AI Podcast Generator - Opinionated MVP

2025-08-14 Python, FastAPI, Vue 3, TypeScript, Vite, Pinia, TailwindCSS, Axios, OpenAI, Google TTS

← Back to Projects

AI Podcast Generator is an end‑to‑end podcast generation pipeline that ingests curated learning materials (PDFs/MDX/JSON outlines), builds a two‑host conversational script, and produces an MP3 via TTS. This is an opinionated MVP: minimal surface area, clear defaults, no yak‑shaving.

What this is

  • A clean, modular FastAPI backend that demonstrates the full flow: ingest → script builder → TTS → storage/API.
  • Pluggable providers: default OpenAI for script generation and Google TTS for audio (easily swappable).
  • A Vue 3 frontend (Vite, TypeScript, Pinia, Tailwind) to create podcasts, list/play episodes, filter, and delete.
  • Sensible errors & debug routes to inspect state while developing.

What this isn’t

  • Not a no‑code product.

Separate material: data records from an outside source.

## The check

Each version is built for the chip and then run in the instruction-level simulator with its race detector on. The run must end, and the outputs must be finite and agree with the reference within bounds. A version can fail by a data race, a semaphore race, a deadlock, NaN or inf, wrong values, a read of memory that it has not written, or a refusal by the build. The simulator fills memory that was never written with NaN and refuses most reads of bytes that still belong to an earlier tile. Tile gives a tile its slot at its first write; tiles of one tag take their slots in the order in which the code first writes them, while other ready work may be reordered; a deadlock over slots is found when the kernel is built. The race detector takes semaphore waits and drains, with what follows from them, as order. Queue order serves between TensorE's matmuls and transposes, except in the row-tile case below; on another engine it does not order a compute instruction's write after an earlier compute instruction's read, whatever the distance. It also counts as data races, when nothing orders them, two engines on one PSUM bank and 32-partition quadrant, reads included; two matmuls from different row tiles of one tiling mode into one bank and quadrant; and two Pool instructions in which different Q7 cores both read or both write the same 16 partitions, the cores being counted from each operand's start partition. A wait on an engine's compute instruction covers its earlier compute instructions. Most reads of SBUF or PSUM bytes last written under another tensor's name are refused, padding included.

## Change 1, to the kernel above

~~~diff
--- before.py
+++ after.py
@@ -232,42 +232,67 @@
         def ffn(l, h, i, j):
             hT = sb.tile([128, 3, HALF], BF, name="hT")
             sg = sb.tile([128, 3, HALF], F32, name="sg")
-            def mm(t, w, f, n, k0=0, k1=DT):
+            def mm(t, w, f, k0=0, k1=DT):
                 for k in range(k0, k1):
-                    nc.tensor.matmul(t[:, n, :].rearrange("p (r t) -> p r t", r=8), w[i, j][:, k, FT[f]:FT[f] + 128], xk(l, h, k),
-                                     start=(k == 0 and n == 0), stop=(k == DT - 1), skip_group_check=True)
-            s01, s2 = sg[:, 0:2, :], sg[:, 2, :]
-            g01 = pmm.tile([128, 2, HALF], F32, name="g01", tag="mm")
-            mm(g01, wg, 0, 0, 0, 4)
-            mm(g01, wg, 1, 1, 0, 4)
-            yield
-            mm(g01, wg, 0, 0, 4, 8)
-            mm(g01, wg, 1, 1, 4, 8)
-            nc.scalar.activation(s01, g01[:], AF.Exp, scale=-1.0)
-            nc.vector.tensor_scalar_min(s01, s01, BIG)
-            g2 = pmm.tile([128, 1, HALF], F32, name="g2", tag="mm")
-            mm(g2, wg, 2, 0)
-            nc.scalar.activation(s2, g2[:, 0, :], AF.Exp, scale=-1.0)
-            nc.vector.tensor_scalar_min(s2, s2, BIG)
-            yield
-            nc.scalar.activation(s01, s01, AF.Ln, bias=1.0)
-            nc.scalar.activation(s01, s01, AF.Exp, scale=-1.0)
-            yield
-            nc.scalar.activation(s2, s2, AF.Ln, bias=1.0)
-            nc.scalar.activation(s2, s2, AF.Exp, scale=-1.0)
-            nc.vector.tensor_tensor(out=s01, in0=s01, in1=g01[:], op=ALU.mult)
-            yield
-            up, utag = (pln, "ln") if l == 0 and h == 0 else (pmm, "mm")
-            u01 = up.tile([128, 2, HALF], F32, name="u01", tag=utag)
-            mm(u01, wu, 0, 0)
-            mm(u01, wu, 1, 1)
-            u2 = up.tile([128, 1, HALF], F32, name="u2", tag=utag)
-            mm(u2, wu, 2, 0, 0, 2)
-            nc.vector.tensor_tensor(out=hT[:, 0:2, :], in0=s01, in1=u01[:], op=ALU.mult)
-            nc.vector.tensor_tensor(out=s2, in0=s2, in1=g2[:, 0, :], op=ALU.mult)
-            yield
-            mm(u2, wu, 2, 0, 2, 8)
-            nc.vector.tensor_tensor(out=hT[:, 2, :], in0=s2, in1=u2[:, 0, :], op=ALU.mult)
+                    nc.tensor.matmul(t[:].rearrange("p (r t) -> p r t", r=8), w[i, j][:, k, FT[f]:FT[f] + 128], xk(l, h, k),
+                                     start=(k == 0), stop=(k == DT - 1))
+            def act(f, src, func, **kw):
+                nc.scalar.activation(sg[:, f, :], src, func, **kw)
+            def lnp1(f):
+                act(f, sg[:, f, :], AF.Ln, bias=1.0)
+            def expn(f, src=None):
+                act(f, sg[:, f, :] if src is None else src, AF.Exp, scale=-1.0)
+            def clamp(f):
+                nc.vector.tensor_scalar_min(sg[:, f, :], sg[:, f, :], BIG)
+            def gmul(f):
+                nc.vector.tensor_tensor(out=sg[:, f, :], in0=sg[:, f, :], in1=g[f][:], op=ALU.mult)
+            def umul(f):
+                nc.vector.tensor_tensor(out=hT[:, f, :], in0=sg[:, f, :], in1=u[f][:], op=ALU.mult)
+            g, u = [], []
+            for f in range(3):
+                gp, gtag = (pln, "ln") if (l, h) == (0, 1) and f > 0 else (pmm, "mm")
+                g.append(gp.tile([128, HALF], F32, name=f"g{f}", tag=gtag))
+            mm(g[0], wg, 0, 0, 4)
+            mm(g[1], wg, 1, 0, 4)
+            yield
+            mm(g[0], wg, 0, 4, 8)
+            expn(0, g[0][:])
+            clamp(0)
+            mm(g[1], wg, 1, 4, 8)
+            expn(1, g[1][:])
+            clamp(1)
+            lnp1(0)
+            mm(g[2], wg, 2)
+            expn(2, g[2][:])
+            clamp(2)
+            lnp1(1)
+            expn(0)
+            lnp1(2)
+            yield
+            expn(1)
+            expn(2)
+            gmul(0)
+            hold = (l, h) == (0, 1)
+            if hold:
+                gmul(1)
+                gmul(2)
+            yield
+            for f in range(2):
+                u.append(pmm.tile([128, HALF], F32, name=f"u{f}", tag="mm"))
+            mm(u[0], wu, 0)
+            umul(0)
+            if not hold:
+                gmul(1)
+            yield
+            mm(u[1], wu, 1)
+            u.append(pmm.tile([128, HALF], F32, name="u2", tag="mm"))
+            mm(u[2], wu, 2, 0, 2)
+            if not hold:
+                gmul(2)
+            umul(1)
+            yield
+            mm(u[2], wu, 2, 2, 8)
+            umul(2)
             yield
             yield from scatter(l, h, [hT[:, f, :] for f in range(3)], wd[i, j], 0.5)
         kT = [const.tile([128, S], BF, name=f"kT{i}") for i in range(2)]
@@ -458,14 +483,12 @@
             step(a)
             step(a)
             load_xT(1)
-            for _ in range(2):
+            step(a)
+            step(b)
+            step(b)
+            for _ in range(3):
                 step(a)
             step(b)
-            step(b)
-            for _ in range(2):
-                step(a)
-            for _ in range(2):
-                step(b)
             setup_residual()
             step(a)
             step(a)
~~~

It expects prepared inputs and uses simple heuristics in model prompts.
  • Not a generalized copyright crawler. It does not fetch from the web; it uses local materials you provide.

Quickstart (backend)

Requirements: Python 3.11+, poetry, and optionally OpenAI API keys.

  1. Install
poetry install
  1. Configure .env (example)
PORT=3000
BASE_URL=http://localhost:3000
OUTPUT_DIR=./storage/episodes
DATABASE_URL=postgresql+psycopg://user:pass@localhost:5432/podcast
OPENAI_API_KEY=sk-...
ANTHROPIC_API_KEY=   # optional
MATERIALS_DIRS=./materials/*,./materials/??
  1. Run
poetry run uvicorn app.api.v1.podcast:app --reload --port 3000
  1. Smoke test (create a podcast from local materials)
curl -X POST "http://localhost:3000/api/v1/podcasts" \
  -H 'content-type: application/json' \
  -d '{
    "title": "Sample Episode",
    "description": "Short intro",
    "materials_glob": "materials/**/*.json",
    "script_style": "two-host",
    "voice": "en-US-Standard-A"
  }'

Quickstart (frontend)

Frontend lives in frontend/ and is built with Vue 3, TypeScript, Pinia, and TailwindCSS.

  1. Install deps
pnpm install
  1. Configure .env
VITE_API_BASE=http://localhost:3000/api
  1. Run dev
pnpm dev
  1. Build
pnpm build

The app provides a UI for creating podcasts, previewing the list of episodes, playing audio, filtering, and deleting.

API (selected)

POST /v1/podcasts → create a background job

{
  "title": "Episode title",
  "description": "optional",
  "materials_glob": "materials/**/*.json",
  "voice": "en-US-Standard-A",
  "script_style": "two-host"
}

GET /v1/podcasts/{id} → returns status, progress, and result (MP3 URL) once ready

GET /v1/podcasts?status=done → list finished items

DELETE /v1/podcasts/{id} → cancel or remove

Debug routes (optional): /api/debug/raw returns raw state dump for troubleshooting.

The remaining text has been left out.